With thanks to you kind souls around here, I successfully built PDFedit 0.4.5 
on CentOS 5 / i386.  It was quite smooth compared to some other packages I have 
built, so kudos on that.

I am now turning to building an x86_64 version (still on Cent5), and I have run 
into trouble with the configure script choosing the wrong directory for some of 
the needed libraries.  I have a workaround, so this is more a bug report than 
support request, but I am unable to access your bug tracker via the web site to 
report it that way.


RedHat-family x86_64 systems use the multilib approach, so /lib and /usr/lib 
contain 32-bit libraries (for the most part), whereas the 64-bit libraries are 
in /lib64 and /usr/lib64.  When building software on such a system, one 
generally wants to link against the libraries in /lib64 and /usr/lib64 in 
preference to anything in /lib or /usr/lib, and the linker generally does the 
right thing by default.  I have rarely, if ever, had any trouble related to 
this -- until now.

64-bit versions of all the libraries needed for PDFedit are installed on my 
build system, in /usr/lib64 as is standard for this distro.  I initially also 
had 32-bit boost and zlib installed, and in that configuration the PDFedit 
build proceeded fine all the way to the final link of the pdfedit binary, then 
failed on not finding compatible versions of some of the needed 3rd-party 
libraries:

g++  -o pdfedit  [... many object files ...]   -L/usr/lib64/qt-3.3/lib 
-lqsa_pdfedit -L/home/jbolling/rpm/BUILD/pdfedit-0.4.5/src/qsa/lib/ 
-lqoutputdevices -L/home/jbolling/rpm/BUILD/pdfedit-0.4.5/src/kpdf-kde-3.3.2/ 
-L/usr/lib -lkernel -L/home/jbolling/rpm/BUILD/pdfedit-0.4.5/src/kernel -lutils 
-L/home/jbolling/rpm/BUILD/pdfedit-0.4.5/src/utils -lxpdf 
-L/home/jbolling/rpm/BUILD/pdfedit-0.4.5/src/xpdf/xpdf -lfofi 
-L/home/jbolling/rpm/BUILD/pdfedit-0.4.5/src/xpdf/fofi -lGoo 
-L/home/jbolling/rpm/BUILD/pdfedit-0.4.5/src/xpdf/goo -lsplash 
-L/home/jbolling/rpm/BUILD/pdfedit-0.4.5/src/xpdf/splash  -lfreetype -lt1 
-L/usr/lib -lz -lqt-mt -lXext -lX11 -lm
/usr/bin/ld: skipping incompatible /usr/lib/libt1.so when searching for -lt1
/usr/bin/ld: skipping incompatible /usr/lib/libt1.so when searching for -lt1
/usr/bin/ld: skipping incompatible /usr/lib/libz.so when searching for -lz
/usr/bin/ld: skipping incompatible /usr/lib/libz.a when searching for -lz
/usr/bin/ld: skipping incompatible /usr/lib/libz.so when searching for -lz
/usr/bin/ld: skipping incompatible /usr/lib/libz.a when searching for -lz
/usr/bin/ld: skipping incompatible /usr/lib/libXext.so when searching for -lXext
/usr/bin/ld: skipping incompatible /usr/lib/libXext.so when searching for -lXext

I reiterate that the needed 64-bit development libs are present on the system, 
but I suppose the specified link options cause the linker to overlook them.  
Perhaps that is related to the two spurious appearances of the "-L/usr/lib" 
option.  For what it's worth, those appear to come from configure's choices for 
'BOOST_LDFLAGS' and 'ZLIB_LIBS' options, which configure is getting wrong.

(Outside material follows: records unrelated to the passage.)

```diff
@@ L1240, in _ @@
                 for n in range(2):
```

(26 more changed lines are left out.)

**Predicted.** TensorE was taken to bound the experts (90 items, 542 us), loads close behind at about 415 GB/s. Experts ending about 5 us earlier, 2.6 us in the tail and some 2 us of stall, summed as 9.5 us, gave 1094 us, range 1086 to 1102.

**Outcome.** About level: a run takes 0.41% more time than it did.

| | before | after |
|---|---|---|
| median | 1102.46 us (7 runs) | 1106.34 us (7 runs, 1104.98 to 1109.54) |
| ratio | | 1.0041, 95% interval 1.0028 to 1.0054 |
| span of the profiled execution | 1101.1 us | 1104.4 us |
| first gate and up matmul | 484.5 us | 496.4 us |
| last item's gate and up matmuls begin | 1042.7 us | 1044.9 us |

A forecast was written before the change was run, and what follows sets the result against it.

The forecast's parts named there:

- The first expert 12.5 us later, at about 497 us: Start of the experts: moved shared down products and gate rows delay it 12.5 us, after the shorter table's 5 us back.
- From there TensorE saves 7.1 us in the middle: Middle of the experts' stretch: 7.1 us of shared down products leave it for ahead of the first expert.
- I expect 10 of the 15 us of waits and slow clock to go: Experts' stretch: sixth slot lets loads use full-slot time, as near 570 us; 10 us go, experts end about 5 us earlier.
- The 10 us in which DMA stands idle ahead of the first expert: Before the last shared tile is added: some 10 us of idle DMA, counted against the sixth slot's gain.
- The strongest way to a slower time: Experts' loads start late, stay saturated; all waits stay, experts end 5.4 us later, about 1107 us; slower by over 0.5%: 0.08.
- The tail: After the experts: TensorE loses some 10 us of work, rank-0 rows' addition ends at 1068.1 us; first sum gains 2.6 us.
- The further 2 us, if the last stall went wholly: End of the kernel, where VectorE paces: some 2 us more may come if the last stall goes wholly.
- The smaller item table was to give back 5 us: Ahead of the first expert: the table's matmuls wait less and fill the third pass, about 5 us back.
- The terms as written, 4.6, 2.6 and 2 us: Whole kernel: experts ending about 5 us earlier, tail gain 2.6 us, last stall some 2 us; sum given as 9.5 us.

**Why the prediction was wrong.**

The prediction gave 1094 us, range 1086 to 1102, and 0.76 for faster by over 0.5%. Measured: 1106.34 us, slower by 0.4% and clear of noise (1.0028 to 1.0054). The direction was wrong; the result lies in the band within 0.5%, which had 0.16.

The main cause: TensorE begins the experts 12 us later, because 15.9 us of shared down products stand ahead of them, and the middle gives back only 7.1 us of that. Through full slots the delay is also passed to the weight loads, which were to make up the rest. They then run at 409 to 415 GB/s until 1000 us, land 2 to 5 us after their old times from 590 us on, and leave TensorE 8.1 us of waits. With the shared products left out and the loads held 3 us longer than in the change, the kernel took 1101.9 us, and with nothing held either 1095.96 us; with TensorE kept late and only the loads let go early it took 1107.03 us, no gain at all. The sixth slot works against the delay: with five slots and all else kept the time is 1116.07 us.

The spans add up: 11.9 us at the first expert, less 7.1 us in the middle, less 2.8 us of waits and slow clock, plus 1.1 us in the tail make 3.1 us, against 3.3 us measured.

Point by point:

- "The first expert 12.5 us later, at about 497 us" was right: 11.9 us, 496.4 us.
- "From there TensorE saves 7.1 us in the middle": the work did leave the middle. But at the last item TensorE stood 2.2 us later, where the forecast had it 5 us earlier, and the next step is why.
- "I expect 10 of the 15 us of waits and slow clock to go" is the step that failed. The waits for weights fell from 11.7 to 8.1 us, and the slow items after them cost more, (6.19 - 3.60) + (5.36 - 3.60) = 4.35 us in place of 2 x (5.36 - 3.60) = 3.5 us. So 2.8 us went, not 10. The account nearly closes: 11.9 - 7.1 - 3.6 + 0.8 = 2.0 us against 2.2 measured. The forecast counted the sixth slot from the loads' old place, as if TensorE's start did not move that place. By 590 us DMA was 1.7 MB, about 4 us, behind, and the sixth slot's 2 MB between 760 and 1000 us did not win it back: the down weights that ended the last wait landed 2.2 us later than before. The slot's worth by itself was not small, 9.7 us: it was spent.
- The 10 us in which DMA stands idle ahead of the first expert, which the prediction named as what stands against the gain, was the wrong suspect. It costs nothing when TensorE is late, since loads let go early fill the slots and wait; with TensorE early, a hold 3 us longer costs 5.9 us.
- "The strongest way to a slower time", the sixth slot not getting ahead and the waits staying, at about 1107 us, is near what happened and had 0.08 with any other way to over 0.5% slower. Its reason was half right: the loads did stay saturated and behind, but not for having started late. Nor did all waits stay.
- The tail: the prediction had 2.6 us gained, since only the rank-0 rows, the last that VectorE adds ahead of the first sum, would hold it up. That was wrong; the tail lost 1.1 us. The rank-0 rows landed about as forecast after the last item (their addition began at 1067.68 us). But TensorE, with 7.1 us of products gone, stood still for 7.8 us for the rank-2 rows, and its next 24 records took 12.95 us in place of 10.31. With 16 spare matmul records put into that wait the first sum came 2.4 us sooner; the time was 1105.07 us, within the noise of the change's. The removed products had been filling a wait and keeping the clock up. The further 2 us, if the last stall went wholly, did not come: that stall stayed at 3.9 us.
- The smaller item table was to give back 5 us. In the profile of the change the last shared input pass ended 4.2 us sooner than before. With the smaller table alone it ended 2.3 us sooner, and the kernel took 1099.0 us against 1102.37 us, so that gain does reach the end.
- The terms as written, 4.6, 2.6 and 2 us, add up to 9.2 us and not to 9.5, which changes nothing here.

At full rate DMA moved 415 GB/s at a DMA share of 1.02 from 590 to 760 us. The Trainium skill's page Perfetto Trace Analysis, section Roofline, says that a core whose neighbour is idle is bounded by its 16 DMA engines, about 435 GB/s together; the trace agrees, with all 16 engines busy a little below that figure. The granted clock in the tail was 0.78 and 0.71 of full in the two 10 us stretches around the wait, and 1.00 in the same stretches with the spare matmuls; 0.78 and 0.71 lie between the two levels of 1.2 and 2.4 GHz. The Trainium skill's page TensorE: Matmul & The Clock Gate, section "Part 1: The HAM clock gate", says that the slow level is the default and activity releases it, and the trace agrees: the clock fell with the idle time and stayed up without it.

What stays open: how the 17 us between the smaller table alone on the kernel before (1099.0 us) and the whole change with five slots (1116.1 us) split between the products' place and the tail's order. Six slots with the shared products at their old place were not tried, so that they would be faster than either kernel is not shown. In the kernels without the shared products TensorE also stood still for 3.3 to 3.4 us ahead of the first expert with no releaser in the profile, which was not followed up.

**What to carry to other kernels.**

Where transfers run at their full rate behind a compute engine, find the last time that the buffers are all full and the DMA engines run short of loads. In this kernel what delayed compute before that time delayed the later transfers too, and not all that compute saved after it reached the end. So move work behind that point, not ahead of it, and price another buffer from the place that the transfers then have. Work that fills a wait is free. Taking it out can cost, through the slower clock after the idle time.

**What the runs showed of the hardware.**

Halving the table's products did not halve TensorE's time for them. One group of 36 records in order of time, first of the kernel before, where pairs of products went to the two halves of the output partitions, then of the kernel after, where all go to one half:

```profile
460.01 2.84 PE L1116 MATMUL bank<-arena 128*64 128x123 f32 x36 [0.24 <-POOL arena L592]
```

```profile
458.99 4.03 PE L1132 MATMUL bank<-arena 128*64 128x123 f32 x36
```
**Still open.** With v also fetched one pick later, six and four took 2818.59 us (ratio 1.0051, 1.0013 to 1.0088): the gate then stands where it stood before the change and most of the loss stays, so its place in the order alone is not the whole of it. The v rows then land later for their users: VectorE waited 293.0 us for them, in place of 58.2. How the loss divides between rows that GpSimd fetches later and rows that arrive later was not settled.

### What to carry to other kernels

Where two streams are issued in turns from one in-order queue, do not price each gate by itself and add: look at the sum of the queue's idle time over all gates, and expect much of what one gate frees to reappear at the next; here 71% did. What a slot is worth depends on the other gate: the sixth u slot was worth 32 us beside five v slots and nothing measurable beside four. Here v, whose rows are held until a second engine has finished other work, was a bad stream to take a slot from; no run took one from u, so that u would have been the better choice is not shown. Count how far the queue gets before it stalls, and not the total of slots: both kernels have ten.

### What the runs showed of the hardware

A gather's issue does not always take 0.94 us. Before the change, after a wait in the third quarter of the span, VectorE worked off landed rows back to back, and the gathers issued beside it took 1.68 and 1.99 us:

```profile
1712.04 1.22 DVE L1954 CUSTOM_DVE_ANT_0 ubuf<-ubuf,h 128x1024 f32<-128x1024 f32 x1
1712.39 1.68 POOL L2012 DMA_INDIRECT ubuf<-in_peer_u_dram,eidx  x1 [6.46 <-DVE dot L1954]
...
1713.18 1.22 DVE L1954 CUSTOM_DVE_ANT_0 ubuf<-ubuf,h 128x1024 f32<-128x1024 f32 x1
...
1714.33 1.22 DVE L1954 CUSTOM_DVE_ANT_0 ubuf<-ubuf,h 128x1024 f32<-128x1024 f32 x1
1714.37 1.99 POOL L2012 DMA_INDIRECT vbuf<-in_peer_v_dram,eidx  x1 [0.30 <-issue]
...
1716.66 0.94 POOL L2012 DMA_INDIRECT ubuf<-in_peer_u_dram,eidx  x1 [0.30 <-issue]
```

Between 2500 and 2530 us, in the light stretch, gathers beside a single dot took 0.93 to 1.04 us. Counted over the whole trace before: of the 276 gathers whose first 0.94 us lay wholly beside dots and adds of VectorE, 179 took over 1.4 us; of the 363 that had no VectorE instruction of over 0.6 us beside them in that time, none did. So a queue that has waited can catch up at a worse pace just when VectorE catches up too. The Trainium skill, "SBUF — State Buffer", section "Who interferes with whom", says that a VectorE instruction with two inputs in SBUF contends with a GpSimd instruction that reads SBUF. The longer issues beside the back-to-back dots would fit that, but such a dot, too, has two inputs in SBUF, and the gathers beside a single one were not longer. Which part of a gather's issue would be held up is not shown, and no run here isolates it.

I attempted to fix the problem by exporting LDFLAGS=-L/usr/lib64 to configure, 
but that had no effect whatever on the link command that was ultimately issued. 
 I also tried removing the 32-bit boost libraries, but in that case configure 
fails with:

checking for boost-program-options library... checking whether the 
Boost::Program_Options library is available... yes
configure: error: Could not link against  !

The log appears to shows configure assuming that the boost (and zlib) libs will 
be in /usr/lib, whereas it should be looking instead to /usr/lib64.  
Ultimately, I was able to work around the problem via configure's 
--with-boost-libdir option.  Configure still chooses the wrong link options for 
zlib, but having it right for boost allows the linker to find the right zlib 
(and other) libraries as well, since -L options are global to the whole link.

Overall, none of that hassle should be necessary for a system, such as mine, 
having the needed libraries in standard LSB-specified locations.